路的尽头是万丈光芒,还是粉身碎骨,全看他接下来的选择。
沈天君的目光从他身上移开,落在了那个已经瘫软如泥的徐三公子身上。
“袁先生,带上他。”
袁天罡一言不发,上前一步,像拎一只待宰的鸡仔般,单手将涕泪横流的徐三公子从地上提了起来。徐三公子双腿发软,在半空中无力地蹬踹着,嘴里发出意义不明的呜咽声,眼神涣散,显然已经吓破了胆。
“侯……侯爷饶命……别杀我……我爹……我爹有的是钱……你要多少钱都行……”
“聒噪。”
袁天罡手掌在他后颈轻轻一按,徐三公子的哭嚎便戛然而止,脑袋一歪,彻底昏死过去。
沈天君再没有看房内任何一人,转身向外走去。安月瑶跟在他身后,面纱下的俏脸一片煞白。她看着沈天君的背影,那道身影明明挺拔如松,却让她感到一阵发自灵魂深处的寒意。这不是凡人的杀气,而是一种视万物为刍狗的漠然。在他眼中,路长明的死,与踩死一只路边的蚂蚁,恐怕并无区别。
他不是在查案,也不是在谈判。他是在制定规则,用最直接、最血腥的方式,将所有不守规矩的人,从这片土地上抹去。
当三人带着一个昏死过去的俘虏走出杏花楼时,原本还敢在远处探头探脑的蓉妈妈和一众龟奴,吓得“呼啦”一声全部缩了回去,恨不得把头埋进地里。
街道上空无一人,只有寒风卷着几片落叶打着旋儿。
魏淮安独自留在天字一号房内,他看着满地的狼藉和那颗圆睁双眼的人头,深吸了一口气,胸中的空气却冰冷刺骨。他知道,从他跪下的那一刻起,自己就没有退路了。

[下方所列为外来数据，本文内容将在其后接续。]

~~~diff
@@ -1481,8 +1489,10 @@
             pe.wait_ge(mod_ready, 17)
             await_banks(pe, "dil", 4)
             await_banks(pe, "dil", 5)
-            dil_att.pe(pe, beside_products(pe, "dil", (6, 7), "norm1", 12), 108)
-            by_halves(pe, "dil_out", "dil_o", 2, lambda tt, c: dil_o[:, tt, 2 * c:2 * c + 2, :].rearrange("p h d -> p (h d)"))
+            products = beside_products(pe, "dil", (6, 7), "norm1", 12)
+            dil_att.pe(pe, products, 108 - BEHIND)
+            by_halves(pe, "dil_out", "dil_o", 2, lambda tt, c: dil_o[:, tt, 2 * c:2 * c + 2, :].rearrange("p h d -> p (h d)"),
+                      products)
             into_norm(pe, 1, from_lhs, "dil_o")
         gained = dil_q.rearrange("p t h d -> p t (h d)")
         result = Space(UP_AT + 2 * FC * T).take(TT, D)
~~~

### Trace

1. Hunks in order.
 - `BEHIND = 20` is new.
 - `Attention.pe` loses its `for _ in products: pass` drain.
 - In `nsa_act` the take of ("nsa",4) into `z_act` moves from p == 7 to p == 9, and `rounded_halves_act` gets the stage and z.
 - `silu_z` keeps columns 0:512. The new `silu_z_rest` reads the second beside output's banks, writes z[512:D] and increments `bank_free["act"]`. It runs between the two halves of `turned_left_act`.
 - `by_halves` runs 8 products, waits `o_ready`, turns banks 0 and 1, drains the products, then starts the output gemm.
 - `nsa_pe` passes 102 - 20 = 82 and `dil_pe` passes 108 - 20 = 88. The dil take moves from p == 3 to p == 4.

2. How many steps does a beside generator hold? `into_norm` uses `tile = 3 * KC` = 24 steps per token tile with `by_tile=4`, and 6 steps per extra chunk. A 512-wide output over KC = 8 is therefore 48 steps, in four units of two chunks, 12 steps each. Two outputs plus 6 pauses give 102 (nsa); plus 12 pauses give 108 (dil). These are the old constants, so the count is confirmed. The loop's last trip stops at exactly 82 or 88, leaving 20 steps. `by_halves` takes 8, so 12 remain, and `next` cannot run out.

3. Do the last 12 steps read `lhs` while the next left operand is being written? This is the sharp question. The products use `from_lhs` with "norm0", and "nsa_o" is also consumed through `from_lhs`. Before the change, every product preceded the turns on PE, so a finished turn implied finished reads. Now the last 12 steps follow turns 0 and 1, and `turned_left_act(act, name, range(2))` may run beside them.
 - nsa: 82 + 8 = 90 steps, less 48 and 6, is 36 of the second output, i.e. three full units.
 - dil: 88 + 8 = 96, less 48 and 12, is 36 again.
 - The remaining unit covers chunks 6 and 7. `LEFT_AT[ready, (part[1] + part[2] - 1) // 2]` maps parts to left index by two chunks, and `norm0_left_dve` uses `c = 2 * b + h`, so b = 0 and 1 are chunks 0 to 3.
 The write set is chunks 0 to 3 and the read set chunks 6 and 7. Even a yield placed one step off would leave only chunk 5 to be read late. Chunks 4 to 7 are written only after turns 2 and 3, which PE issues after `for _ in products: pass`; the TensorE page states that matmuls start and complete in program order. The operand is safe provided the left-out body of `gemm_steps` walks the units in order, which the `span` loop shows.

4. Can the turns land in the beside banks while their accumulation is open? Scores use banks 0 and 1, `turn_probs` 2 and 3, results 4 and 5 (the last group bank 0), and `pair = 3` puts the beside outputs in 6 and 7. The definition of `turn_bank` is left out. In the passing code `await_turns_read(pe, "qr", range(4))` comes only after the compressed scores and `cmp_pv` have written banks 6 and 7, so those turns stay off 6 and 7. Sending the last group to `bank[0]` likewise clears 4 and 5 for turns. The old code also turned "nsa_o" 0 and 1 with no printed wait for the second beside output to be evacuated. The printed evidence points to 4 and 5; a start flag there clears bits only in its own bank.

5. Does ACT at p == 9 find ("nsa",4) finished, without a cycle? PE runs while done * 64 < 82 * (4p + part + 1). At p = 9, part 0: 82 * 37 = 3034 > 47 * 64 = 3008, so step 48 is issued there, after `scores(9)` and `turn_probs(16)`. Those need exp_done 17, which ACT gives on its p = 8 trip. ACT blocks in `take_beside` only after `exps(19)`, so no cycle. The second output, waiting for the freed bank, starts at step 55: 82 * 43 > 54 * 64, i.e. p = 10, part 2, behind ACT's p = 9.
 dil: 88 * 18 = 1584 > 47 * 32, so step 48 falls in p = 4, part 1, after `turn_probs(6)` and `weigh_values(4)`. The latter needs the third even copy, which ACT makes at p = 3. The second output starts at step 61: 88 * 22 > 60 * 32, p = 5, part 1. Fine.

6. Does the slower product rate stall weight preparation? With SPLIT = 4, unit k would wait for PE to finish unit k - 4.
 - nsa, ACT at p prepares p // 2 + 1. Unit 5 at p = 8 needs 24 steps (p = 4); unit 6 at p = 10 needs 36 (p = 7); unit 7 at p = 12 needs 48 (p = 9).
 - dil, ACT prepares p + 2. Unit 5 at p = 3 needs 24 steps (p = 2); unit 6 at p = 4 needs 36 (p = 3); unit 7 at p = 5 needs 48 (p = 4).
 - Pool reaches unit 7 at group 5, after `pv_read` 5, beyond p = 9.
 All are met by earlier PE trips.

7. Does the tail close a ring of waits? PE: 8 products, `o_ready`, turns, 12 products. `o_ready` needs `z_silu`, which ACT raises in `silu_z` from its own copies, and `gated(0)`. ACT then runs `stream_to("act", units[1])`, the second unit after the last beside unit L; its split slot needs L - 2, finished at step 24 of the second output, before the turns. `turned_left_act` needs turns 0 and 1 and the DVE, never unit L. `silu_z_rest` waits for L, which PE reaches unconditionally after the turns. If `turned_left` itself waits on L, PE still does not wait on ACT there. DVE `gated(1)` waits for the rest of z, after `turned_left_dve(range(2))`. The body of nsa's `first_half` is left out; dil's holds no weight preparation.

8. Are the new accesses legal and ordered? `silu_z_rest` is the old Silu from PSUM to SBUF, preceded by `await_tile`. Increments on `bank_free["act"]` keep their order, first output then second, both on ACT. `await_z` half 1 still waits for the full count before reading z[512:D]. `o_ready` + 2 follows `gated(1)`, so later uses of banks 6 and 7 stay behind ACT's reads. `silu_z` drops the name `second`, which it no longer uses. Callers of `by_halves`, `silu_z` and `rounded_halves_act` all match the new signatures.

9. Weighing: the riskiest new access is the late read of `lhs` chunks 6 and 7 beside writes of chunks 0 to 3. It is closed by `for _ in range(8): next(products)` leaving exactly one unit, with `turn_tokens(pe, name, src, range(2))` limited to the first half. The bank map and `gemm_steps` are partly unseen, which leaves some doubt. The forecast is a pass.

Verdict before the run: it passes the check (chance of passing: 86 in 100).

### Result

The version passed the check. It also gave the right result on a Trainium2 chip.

他颤抖着手,解下自己身上的外袍,小心翼翼地将路长明的头颅包裹起来。那颗头颅尚有余温,隔着布料传来,沉甸甸的,像一块烧红的烙铁,烫得他心头发慌,却又有一股病态的兴奋从心底升起。
他打了个死结,将包裹紧紧抱在怀中,大步走出杏花楼,翻身上马。冰冷的夜风吹在他脸上,让他狂跳的心脏稍稍平复。他一刻也不敢停留,双腿猛地一夹马腹,朝着城南徐府的方向,纵马狂奔。
……
姑苏城,徐府。
作为江南第一等的盐商世家,徐府的宅邸占地近百亩,亭台楼阁,雕梁画栋,比之寻常王公的府邸,还要奢华几分。
此刻,徐府门前,两排手持棍棒的家丁如临大敌,将大门守得水泄不通。
一阵急促的马蹄声由远及近,魏淮安的身影出现在长街尽头。
“站住!什么人!”为首的护院头领厉声喝道,手中的朴刀在灯笼下闪着寒光。
魏淮安在府门前数丈外勒住马,他翻身下马,怀中紧紧抱着那个分量不轻的包裹。他抬起头,迎着一众家丁警惕的目光,用尽全身力气,让自己的声音听上去沉稳而有力,如同金石相击。
“锦衣卫,魏淮安!”
护院头领皱了皱眉,他们已经接到消息,路百户和三公子在杏花楼那边出了点状况,但具体如何,还不得而知。
“锦衣卫?路大人呢?怎么不是他亲自来!”
魏淮安闻言,脸上竟挤出一丝冰冷而扭曲的笑意。他缓缓将怀中的包裹举起,当着所有人的面,猛地一把扯开!
路长明那张惊骇欲绝的脸,赫然出现在众人眼前!
“啊!”
门口的家丁们发出一片倒吸冷气的声音,有几个胆小的,更是吓得连连后退,手中的棍棒“哐当”掉在了地上。
“路……路大人!”护院头领的脸色瞬间变得惨白如纸。
“魏淮安奉冠军侯之命前来传话!将路长明的人头奉上!”魏淮安的声音陡然拔高,带着一种他自己都未曾想过的威严与煞气。
“他娘的,你算个什么东西,敢在这里妖言惑……”一个护院仗着人多,提着刀就要上前。